BaruFisher · 15/11/2023 17:14

@ChessieFL I agree. I’m trying to see it as a good thing as it will curb my spending if I can’t find the offers. I’ve no intention of scrolling through a gazillion genres- often with repeated books.

Mothership4two · 15/11/2023 18:36

I really want to read Demon Copperhead @Tarahumara. I have bought it for the person who runs one of my book clubs for Christmas as they love Dickens. Going to strongly hint that I may like to borrow it at some point

Terpsichore · 16/11/2023 00:12

I’m creeping slowly onwards but, thanks to getting involved in some verrrrry long non-fiction books this year, I’m going to read far fewer in total this year than last. The latest is:

75: The Unknown Matisse - Hilary Spurling

Volume 1 of 2 of a very readable and reliably-excellent biography. I didn’t really know anything about Matisse so it was a revelation to discover the story of his humble background (in Picardy, in Northern France) and his accidental stumble into art when his mother bought him some paints to while away his convalescence from illness. It’s hard to convey just how reviled and mocked he was in the early years of the 20th c for the paintings we now call masterpieces, and how his existence was one of almost dire poverty for many years.
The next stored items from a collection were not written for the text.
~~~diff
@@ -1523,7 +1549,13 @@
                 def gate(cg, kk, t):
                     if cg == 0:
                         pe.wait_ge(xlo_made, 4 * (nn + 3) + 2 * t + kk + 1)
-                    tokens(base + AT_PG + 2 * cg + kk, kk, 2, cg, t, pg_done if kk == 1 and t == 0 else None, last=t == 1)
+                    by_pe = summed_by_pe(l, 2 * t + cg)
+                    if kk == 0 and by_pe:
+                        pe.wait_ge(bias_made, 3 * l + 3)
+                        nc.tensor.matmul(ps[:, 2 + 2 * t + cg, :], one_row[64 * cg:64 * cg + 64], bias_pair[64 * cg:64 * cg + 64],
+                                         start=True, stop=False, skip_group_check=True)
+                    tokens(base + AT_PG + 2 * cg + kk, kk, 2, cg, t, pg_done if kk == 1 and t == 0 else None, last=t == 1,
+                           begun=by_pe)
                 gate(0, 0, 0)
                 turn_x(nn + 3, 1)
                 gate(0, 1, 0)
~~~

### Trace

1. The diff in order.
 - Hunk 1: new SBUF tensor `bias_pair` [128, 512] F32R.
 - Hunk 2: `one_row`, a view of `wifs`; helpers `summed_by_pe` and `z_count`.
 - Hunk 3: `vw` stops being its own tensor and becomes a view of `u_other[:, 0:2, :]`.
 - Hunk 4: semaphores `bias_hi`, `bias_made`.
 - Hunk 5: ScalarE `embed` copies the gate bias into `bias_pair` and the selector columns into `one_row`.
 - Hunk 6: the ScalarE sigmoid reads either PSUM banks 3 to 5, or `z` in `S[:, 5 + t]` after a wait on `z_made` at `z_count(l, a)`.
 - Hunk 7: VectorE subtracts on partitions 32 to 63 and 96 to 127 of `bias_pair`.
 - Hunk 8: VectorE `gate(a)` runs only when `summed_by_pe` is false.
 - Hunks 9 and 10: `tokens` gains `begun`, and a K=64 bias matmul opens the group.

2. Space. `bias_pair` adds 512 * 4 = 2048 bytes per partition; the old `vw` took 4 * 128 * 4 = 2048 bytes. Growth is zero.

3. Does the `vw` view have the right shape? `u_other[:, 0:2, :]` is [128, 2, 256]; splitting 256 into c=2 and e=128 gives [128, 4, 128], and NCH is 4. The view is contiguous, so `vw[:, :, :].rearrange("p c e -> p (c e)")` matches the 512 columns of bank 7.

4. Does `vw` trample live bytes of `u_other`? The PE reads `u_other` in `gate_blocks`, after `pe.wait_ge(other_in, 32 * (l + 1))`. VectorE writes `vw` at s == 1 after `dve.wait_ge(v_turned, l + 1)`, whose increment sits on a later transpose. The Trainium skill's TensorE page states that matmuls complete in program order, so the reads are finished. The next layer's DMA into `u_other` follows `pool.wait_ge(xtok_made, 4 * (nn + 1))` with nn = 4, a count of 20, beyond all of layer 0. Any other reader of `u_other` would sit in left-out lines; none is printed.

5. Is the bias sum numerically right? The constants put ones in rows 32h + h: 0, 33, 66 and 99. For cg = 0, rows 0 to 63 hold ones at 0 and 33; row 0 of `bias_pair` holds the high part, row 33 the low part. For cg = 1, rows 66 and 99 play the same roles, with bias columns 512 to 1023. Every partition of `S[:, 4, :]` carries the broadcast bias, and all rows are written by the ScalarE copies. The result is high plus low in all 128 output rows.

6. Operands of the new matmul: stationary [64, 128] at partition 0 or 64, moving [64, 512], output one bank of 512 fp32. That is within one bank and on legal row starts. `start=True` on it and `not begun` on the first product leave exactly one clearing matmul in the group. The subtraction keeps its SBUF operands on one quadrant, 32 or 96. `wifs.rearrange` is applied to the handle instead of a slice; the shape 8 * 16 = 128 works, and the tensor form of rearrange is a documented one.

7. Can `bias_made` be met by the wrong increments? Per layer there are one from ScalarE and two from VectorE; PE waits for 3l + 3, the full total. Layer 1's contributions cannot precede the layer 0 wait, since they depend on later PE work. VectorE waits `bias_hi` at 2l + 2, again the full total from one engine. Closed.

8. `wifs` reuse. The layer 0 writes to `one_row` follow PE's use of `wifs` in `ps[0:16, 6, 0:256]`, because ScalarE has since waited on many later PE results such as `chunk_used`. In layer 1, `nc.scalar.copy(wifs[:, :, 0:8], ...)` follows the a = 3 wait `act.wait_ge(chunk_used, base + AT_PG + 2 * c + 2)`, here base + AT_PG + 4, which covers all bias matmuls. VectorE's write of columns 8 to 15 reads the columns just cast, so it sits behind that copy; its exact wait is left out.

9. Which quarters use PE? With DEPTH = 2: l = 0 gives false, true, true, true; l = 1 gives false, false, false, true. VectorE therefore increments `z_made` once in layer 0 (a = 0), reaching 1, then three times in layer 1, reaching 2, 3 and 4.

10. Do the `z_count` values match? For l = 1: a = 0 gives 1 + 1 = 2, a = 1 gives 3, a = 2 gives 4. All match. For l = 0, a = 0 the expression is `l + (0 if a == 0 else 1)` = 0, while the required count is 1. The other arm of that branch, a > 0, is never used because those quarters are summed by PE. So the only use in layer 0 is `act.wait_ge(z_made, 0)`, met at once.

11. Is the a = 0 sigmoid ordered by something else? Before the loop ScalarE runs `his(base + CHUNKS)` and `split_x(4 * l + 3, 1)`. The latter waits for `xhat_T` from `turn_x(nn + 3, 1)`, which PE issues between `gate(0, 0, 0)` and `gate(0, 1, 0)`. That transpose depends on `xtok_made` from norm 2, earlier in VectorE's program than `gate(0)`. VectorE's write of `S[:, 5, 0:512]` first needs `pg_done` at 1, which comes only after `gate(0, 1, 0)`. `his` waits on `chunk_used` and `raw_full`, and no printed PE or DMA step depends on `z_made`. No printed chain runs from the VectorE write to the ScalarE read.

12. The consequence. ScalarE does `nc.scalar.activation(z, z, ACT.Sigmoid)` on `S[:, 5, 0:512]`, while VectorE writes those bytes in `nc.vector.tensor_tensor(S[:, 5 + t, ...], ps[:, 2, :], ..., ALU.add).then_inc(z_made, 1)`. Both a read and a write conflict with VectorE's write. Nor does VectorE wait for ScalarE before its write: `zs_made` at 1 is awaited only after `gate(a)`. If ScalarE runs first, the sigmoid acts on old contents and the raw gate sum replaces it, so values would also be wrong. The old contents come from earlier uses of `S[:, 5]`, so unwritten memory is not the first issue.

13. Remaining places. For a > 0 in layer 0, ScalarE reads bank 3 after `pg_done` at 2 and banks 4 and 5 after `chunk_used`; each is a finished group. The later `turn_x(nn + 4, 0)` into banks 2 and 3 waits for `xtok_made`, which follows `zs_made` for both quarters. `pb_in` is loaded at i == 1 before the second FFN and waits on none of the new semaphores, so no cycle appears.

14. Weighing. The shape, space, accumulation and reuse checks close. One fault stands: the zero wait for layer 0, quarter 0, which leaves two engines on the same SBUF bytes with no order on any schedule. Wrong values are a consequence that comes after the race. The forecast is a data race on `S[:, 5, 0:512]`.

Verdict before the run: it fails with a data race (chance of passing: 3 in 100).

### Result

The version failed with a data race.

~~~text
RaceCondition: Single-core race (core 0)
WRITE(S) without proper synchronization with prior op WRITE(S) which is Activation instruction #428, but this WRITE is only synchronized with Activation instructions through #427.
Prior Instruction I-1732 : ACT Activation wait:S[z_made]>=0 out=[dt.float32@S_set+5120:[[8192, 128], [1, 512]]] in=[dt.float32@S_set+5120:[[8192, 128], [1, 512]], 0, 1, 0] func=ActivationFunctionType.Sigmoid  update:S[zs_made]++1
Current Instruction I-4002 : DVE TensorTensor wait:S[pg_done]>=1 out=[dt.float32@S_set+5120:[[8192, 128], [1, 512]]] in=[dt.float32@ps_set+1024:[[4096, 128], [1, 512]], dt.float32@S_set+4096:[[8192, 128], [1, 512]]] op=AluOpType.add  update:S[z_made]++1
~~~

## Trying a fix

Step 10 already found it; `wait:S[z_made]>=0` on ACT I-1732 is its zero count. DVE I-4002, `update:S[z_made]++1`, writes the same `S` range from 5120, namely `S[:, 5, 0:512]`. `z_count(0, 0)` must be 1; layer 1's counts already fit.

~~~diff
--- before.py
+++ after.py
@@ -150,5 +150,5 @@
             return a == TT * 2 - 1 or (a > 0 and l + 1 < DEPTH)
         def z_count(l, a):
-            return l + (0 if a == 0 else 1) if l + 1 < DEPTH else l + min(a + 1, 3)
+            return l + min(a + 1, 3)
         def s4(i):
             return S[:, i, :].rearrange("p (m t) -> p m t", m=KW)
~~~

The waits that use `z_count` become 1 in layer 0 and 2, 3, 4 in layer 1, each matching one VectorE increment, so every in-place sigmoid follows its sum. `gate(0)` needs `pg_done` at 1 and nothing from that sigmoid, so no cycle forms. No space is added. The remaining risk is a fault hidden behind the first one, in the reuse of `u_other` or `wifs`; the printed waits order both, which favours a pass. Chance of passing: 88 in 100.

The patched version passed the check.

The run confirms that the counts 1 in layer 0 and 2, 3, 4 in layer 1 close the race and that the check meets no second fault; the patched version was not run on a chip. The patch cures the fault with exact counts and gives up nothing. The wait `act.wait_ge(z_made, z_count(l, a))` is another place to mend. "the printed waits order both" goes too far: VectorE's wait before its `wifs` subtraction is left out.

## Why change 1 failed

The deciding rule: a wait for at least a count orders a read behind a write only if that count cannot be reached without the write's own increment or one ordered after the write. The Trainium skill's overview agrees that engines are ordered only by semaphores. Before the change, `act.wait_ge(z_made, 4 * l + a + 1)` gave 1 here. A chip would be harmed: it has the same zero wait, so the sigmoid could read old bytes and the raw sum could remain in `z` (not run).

I’ve reached the point where, at 40, he’s just starting to be recognised. Now looking forward to Vol. 2. Wonderful illustrations in this, too.

And another fiction read:

76: The Home - Penelope Mortimer

I really like Mortimer's writing, which always has the authentic ring of personal experience…she writes about women, mothers, children, marriages, divorce, emotional pain - all the things she experienced herself. The central figure of this 70s novel is Eleanor, separated from her husband, philandering Harley Street doctor Graham. The house bought for her as part of the split gradually fills up with her mostly-grown children, returning from their own messy, imperfect lives. There’s a lot of comedy to be had, and Mortimer writes very wittily, but beneath it all, Eleanor is stalked by the terror of being alone, and longs only to be back with the (loathsome) Graham. She’d get some bracing advice on the MN Relationship threads but I enjoyed this nevertheless, even if it now feels like a vanished world in many respects.